>I cracked up when I read this totally objective comment in the
>middle of a news article:
>
>"As foreign minister, Dominique de Villepin enraged the Bush
>administration with his relentless criticism of the American-led war
>and occupation in Iraq and struggled to implement a new activist,
>romantic vision of the world in which France would regain the
>centrality it lost long ago."
>
><http://www.nytimes.com/2004/03/31/international/europe/31CND-FRAN.html?hp>http://www.nytimes.com/2004/03/31/international/europe/31CND-FRAN.html?hp
Ah, but remember where we were 20 years ago, during the rule of the execrable A.M. Rosenthal. Note that Sterling was allowed, contrary to all NYT style, to refer to "my posession." Sadly the whole thing is 38k, so I'm only sending the beginning.
Years later, the puerile Anthony Lewis did a column recalling all the absurd things people believed during the Reagan years, including the KGB plot to kill the Pope. I wrote him and pointed out that his own newspaper had put Sterling's fiction on the front page. He wrote back, admitting he'd forgotten that.
Doug
----
June 10, 1984, Sunday, Late City Final Edition
SECTION: Section 1; Part 1; Page 1, Column 1; Foreign Desk
LENGTH: 5873 words
HEADLINE: BULGARIA HIRED AGCA TO KILL POPE, REPORT OF ITALIAN PROSECUTOR SAYS
BYLINE: By CLAIRE STERLING, Special to the New York Times
DATELINE: BONN, June 9
BODY:
An Italian State Prosecutor has filed a report in court saying that the Bulgarian secret services recruited the man who shot Pope John Paul II in 1981 in a plot to weaken the Solidarity movement in Poland.

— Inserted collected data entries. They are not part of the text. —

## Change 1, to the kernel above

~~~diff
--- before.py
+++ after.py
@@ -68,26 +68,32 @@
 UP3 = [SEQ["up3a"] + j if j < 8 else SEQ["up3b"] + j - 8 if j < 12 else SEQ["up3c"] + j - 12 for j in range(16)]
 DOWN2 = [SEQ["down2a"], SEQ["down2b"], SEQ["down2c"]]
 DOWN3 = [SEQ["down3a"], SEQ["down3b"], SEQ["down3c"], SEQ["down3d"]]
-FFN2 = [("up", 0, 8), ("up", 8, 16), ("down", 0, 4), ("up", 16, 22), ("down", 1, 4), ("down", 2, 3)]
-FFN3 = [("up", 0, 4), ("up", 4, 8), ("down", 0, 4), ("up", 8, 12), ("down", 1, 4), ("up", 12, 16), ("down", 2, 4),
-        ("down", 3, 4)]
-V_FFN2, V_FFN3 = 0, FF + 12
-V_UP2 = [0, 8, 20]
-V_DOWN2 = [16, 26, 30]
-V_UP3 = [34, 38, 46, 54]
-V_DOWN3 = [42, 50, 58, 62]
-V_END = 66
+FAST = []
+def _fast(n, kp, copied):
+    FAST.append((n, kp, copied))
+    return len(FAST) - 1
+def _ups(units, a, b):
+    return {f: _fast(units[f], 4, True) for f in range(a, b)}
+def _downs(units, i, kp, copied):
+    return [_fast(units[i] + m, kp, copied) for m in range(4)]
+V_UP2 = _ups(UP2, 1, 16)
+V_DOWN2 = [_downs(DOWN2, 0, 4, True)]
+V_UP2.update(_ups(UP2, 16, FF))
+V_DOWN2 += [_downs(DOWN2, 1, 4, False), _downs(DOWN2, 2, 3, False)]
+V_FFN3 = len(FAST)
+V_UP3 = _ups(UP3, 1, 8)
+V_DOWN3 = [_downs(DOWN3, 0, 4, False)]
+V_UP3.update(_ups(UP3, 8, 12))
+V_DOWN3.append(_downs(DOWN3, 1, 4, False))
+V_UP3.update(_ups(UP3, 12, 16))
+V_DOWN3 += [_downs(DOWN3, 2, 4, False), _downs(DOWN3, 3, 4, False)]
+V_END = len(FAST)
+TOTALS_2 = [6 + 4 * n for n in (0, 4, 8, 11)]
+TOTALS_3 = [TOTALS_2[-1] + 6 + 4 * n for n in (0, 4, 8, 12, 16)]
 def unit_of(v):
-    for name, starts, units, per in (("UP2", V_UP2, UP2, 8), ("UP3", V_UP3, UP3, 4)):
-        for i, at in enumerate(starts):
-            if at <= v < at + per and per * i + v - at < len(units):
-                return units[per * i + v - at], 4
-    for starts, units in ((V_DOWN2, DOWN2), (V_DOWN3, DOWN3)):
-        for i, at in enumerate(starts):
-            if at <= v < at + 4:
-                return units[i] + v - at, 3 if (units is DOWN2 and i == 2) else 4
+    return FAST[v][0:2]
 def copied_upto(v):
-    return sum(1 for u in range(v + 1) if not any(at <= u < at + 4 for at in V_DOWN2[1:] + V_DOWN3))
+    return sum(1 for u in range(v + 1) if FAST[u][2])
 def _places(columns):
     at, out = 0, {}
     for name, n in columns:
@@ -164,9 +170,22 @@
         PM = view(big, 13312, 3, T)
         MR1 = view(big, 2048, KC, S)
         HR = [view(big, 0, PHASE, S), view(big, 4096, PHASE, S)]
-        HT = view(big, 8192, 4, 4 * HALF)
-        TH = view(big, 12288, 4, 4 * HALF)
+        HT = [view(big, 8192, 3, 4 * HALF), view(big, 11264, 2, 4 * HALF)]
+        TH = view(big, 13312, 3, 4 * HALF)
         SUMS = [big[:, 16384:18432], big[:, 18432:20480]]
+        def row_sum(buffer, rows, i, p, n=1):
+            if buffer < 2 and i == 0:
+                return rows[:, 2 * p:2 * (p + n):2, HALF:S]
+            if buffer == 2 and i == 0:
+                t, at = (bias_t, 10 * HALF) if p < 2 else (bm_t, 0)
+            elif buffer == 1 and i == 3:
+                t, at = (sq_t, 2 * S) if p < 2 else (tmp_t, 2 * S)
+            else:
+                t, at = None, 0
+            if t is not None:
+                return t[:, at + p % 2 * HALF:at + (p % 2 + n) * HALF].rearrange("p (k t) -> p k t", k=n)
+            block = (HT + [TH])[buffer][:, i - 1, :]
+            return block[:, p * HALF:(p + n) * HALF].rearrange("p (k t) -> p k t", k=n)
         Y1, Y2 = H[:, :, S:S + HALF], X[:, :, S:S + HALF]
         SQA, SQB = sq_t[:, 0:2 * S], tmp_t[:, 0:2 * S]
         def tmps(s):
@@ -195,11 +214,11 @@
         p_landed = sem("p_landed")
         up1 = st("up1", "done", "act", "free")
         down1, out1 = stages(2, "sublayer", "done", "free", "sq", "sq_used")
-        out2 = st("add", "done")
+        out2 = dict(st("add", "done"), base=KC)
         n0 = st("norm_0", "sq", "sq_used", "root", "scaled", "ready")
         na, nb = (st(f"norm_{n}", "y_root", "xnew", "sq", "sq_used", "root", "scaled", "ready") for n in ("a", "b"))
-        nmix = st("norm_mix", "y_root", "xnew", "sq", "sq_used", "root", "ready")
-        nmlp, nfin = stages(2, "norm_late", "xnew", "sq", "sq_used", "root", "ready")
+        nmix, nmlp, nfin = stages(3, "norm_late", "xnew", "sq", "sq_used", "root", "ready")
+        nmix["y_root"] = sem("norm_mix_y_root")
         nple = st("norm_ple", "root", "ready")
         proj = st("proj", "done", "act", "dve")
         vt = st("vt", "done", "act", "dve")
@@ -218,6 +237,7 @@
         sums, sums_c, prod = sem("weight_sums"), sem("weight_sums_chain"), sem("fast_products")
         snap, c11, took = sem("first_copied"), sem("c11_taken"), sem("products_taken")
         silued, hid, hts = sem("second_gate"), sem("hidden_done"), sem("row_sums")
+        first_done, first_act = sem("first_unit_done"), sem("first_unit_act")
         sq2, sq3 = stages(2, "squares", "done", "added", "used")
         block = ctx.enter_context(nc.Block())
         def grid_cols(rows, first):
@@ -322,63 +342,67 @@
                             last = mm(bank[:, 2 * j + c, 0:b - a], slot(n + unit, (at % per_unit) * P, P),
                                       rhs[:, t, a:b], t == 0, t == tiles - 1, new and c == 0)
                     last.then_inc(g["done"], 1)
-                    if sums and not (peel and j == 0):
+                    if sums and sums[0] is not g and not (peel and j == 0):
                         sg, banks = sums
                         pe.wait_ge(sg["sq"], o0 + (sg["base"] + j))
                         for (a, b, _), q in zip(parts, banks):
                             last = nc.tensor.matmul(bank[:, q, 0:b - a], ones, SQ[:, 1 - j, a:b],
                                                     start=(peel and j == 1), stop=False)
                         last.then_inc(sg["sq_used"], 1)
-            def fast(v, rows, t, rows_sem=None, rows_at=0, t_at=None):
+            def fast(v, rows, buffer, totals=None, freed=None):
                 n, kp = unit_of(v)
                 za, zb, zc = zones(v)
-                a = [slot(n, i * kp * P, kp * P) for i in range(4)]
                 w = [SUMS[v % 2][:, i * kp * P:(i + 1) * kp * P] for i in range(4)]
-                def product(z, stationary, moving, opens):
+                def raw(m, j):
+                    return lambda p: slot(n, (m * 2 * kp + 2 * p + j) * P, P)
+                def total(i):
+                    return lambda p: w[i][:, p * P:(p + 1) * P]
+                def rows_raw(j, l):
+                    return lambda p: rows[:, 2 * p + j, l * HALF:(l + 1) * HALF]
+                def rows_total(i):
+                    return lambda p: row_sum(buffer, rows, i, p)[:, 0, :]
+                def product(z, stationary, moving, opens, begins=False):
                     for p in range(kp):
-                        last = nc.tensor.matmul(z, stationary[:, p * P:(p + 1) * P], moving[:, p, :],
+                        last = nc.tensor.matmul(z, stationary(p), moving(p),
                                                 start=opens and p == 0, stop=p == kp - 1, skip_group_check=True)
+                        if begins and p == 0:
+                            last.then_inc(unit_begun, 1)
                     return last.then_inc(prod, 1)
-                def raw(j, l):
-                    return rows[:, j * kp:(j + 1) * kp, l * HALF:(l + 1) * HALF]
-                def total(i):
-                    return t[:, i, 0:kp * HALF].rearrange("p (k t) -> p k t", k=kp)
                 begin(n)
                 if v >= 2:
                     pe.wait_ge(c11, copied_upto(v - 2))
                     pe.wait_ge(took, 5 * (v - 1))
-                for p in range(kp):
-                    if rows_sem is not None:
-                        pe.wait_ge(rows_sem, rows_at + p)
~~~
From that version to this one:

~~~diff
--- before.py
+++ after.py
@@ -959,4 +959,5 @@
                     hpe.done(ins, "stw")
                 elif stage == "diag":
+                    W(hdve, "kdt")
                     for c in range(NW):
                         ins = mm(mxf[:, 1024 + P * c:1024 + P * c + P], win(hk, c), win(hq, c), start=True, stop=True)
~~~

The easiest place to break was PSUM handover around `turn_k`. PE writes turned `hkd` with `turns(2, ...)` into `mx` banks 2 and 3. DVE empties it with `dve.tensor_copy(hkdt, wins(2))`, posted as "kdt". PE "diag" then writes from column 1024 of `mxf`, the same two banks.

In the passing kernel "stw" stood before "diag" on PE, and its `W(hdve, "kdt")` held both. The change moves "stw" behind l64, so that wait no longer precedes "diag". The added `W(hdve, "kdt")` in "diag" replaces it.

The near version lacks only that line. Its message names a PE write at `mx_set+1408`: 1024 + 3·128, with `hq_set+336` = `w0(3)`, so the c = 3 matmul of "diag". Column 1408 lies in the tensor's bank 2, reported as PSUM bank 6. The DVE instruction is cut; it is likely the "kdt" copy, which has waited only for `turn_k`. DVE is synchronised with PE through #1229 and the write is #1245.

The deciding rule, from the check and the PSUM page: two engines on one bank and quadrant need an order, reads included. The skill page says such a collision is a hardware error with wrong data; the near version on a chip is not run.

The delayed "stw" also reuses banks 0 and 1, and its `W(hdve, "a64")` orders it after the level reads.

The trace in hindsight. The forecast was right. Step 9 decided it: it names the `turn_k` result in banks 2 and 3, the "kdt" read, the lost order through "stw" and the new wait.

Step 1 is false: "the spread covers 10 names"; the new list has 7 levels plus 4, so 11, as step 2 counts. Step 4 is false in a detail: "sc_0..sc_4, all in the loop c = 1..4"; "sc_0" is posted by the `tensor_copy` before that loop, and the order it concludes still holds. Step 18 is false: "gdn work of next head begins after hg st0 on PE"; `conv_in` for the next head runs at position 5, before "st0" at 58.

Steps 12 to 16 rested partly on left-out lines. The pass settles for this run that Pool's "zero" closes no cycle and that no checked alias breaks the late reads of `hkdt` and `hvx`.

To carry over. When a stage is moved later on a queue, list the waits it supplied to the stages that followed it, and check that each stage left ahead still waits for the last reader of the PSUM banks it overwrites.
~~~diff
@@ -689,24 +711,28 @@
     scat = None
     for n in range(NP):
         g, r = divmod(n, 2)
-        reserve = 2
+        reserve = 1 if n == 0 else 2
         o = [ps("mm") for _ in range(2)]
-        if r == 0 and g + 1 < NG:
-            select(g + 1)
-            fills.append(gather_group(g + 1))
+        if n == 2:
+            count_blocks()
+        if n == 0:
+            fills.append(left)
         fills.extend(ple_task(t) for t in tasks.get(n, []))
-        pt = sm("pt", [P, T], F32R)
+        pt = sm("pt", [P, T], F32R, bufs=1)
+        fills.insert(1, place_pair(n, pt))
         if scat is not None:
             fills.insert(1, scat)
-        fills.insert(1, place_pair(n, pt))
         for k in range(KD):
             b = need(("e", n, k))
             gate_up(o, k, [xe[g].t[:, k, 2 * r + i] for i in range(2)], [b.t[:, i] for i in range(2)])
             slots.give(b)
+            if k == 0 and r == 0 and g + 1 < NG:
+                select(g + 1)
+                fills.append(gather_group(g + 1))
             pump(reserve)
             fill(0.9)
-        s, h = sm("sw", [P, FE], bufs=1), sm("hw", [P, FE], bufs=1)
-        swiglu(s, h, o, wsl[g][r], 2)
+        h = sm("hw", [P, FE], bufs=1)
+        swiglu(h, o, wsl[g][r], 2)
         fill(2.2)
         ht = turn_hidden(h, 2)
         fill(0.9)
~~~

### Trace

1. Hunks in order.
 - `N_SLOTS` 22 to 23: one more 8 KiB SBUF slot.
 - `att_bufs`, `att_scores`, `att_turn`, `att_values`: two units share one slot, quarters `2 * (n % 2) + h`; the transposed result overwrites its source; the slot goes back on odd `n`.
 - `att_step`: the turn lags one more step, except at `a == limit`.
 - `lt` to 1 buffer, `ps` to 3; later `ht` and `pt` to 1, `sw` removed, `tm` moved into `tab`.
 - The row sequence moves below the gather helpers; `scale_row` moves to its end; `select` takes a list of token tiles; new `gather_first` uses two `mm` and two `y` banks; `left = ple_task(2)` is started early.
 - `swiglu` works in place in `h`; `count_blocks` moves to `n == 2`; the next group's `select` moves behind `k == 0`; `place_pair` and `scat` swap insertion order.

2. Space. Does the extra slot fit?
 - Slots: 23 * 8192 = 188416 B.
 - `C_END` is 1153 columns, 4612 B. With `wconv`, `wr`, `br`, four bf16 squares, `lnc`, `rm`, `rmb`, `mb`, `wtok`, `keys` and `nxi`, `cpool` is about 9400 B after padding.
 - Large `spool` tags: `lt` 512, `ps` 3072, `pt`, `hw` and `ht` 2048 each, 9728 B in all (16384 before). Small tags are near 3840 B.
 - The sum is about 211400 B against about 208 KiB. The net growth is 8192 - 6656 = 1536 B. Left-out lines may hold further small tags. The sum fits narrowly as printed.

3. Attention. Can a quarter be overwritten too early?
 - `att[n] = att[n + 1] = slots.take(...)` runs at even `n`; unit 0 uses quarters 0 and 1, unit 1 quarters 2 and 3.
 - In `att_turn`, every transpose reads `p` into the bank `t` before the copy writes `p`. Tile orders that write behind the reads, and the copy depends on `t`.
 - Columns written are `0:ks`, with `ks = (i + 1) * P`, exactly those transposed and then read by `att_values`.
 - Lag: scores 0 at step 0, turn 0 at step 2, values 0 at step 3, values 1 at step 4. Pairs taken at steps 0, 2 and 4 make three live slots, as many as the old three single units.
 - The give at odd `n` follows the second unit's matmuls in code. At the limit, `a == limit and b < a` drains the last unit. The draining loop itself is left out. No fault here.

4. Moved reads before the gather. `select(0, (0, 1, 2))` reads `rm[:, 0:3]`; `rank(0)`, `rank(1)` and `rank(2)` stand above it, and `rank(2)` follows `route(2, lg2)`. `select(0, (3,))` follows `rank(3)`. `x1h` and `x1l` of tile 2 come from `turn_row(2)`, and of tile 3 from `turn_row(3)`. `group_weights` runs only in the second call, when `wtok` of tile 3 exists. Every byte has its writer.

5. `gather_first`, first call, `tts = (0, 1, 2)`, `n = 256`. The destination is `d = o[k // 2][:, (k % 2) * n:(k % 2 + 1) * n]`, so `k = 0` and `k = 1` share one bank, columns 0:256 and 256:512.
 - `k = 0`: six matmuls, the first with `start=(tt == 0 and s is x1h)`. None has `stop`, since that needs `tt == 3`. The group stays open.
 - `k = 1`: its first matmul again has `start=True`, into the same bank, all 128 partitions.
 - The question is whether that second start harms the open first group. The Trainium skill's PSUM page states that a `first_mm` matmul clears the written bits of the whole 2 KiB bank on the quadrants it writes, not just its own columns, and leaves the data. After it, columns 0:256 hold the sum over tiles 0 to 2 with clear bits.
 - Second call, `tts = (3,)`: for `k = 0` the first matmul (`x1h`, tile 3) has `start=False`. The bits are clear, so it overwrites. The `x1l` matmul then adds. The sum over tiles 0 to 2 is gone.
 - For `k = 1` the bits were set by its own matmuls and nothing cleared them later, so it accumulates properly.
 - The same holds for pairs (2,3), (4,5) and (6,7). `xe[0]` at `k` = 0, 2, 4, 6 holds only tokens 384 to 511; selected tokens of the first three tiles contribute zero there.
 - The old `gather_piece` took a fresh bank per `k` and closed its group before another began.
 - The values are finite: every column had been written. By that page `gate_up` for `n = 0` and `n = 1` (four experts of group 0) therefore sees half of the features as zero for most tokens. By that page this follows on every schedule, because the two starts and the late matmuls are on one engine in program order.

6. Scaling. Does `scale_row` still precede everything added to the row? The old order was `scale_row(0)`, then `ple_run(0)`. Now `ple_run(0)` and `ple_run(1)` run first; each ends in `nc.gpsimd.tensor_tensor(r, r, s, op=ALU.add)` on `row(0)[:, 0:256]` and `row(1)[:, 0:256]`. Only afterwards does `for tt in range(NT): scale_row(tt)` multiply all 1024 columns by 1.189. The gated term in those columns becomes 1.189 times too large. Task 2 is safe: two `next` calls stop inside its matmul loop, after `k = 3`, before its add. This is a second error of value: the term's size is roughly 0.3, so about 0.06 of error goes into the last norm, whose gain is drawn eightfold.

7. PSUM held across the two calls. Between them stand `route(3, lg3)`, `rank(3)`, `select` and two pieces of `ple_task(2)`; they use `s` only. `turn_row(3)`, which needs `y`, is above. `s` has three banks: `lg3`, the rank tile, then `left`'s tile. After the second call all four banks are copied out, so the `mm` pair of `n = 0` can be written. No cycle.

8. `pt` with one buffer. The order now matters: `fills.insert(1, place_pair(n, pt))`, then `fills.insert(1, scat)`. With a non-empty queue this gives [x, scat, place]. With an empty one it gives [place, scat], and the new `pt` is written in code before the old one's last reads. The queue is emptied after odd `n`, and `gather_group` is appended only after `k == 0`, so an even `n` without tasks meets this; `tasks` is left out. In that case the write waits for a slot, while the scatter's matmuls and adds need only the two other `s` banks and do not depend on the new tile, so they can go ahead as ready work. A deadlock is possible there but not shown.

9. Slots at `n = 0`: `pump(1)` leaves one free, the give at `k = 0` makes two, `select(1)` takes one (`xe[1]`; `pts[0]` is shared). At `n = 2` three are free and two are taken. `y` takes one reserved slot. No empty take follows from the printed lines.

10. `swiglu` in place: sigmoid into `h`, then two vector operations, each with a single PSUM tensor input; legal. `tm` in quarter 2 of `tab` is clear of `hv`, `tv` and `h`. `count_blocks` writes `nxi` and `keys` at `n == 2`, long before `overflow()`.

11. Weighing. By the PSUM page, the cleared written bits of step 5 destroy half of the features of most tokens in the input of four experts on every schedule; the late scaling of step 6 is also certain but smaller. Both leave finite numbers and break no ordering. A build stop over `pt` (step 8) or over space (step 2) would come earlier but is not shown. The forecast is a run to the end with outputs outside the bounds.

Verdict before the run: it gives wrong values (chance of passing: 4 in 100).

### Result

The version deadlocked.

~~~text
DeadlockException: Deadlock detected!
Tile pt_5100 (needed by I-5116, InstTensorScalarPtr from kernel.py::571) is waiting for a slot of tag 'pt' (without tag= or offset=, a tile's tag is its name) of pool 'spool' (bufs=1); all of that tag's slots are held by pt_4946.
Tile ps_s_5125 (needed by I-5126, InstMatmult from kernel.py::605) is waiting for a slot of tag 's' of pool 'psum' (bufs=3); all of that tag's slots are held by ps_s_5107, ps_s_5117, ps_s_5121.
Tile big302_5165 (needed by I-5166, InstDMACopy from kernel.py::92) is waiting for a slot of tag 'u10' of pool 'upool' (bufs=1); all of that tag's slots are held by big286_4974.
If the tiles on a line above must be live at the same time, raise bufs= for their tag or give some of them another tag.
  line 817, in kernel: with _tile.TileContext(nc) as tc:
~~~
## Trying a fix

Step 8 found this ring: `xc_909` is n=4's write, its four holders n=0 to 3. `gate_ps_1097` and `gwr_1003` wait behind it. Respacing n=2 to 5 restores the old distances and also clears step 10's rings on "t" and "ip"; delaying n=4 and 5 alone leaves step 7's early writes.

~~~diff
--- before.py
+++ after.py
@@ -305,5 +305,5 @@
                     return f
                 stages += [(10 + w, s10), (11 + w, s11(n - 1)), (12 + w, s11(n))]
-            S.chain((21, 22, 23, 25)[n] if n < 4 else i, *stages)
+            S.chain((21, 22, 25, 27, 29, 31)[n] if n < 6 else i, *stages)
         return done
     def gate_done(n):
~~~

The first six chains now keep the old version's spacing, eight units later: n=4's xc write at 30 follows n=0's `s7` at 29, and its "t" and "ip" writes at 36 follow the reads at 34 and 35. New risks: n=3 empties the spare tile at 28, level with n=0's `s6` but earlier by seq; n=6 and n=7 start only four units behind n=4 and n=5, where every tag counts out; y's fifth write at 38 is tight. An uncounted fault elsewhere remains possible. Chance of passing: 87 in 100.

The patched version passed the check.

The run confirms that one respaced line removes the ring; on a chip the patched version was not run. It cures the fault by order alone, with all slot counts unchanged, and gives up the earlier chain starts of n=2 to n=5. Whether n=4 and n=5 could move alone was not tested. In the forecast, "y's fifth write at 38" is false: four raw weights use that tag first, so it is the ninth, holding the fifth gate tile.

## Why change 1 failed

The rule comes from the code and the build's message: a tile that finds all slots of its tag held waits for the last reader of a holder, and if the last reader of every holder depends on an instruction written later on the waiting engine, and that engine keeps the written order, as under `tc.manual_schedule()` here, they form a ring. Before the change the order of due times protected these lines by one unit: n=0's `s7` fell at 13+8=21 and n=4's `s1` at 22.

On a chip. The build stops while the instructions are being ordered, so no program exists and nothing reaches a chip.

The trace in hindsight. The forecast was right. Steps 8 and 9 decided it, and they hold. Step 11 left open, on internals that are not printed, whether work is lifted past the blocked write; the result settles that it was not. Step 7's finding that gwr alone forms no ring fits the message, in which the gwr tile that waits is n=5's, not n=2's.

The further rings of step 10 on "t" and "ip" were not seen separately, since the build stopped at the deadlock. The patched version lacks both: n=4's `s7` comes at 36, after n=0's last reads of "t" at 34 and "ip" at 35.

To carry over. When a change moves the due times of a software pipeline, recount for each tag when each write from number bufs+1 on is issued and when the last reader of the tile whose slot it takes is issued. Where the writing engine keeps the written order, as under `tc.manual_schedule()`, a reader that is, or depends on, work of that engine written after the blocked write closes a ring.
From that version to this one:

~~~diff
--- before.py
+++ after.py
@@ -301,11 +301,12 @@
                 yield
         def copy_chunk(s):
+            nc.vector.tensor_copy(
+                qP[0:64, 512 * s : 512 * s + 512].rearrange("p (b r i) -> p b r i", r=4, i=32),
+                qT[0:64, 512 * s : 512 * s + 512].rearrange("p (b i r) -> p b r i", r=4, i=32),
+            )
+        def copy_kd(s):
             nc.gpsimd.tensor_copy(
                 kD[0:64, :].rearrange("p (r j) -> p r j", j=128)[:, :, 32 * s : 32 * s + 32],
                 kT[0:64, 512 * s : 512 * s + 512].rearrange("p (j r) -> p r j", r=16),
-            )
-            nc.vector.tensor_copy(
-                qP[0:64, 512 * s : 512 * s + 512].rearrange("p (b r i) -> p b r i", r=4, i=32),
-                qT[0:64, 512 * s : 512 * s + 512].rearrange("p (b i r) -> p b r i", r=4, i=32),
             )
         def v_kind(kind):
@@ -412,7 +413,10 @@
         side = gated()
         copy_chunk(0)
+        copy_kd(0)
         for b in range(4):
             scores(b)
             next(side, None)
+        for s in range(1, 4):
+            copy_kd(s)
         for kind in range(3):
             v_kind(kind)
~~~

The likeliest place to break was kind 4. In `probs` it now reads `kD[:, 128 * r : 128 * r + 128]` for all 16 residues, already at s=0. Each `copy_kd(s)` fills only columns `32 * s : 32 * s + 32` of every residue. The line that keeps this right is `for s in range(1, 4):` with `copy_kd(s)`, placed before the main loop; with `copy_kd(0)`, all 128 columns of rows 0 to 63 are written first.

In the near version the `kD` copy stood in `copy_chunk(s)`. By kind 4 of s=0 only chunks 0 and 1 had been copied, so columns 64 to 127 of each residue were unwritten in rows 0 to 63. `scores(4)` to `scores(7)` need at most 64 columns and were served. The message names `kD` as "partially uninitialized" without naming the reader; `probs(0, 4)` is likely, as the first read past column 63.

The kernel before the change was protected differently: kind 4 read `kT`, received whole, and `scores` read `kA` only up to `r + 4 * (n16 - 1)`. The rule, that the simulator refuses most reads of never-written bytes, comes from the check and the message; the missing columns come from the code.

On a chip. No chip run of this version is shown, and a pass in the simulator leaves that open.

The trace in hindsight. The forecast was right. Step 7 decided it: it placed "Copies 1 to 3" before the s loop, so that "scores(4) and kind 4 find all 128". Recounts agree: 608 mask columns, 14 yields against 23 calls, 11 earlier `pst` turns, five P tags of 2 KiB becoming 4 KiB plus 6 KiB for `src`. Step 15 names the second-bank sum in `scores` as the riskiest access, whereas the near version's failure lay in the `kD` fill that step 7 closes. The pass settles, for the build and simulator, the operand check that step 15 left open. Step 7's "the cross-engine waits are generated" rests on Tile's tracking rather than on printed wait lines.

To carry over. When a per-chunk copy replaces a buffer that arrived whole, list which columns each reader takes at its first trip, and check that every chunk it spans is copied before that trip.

The rise of the Solidarity labor union in Poland ''and consequent social convulsions,'' the report says, were ''perceived as a mortal danger'' to Eastern Europe and were ''mostly due to the fervid religious faith of the population, sustained and helped above all by the first Polish Pope in history.''
These conclusions are in a 78-page report by State Prosecutor Antonio Albano, who is the equivalent of a district attorney. The report is based on some 25,000 pages of documentation gathered by Judge Ilario Martella in his investigation of the attempt to assassinate the Pope.
The report, which was filed in court May 8 and is still officially secret, asks for the indictment and trial of three Bulgarians and six Turks for conspiring to assassinate the Pope. The Turks include Mehmet Ali Agca, who has been convicted of shooting the Pope on May 13, 1981, in St. Peter's Square.
Under Italian law, the report cannot be made public until Judge Martella issues his own comprehensive report, which is expected next month, when he rules on whether there is to be a trial. The Prosecutor's report is based on the same material the judge will use in his report and most people think it faithfully reflects the judge's views.
The Prosecutor's request for indictments has been reported, but the broad outlines of the judge's findings are presented here for the first time.
Although the K.G.B., the Soviet intelligence and internal security agency, is not mentioned by name, the report, speaking of the turmoil in Poland, says that ''some political figure of great power took note of this most grave situation and, mindful of the vital needs of the Eastern bloc, decided it was necessary to kill Pope Wojtyla.''
The Prosecutor's report, which has come into my possession, makes these additional points:
- Mr. Agca was promised more than $400,000 by the Bulgarians to kill the Pope but has not received it.
- The man who was supposed to help Mr. Agca escape was spirited out of Italy in a sealed diplomatic truck of the Bulgarian Embassy. The truck was sent to Bulgaria under a diplomatic procedure not used before or since by the Bulgarians. Since then no one has reported seeing the man, Oral Celik, a leader of Turkey's neo-Nazi Gray Wolves and a close friend of Mr. Agca.
- Mr. Agca did not start to confess until a year after the shooting. He apparently concluded that he had been abandoned by the Turks and Bulgarians who he thought would manage to obtain his freedom.
- The authorities think Mr. Agca's testimony against the Turks and Bulgarians is accurate, despite his earlier lies, because such a preponderance of the details he provided have been independently confirmed in the investigation.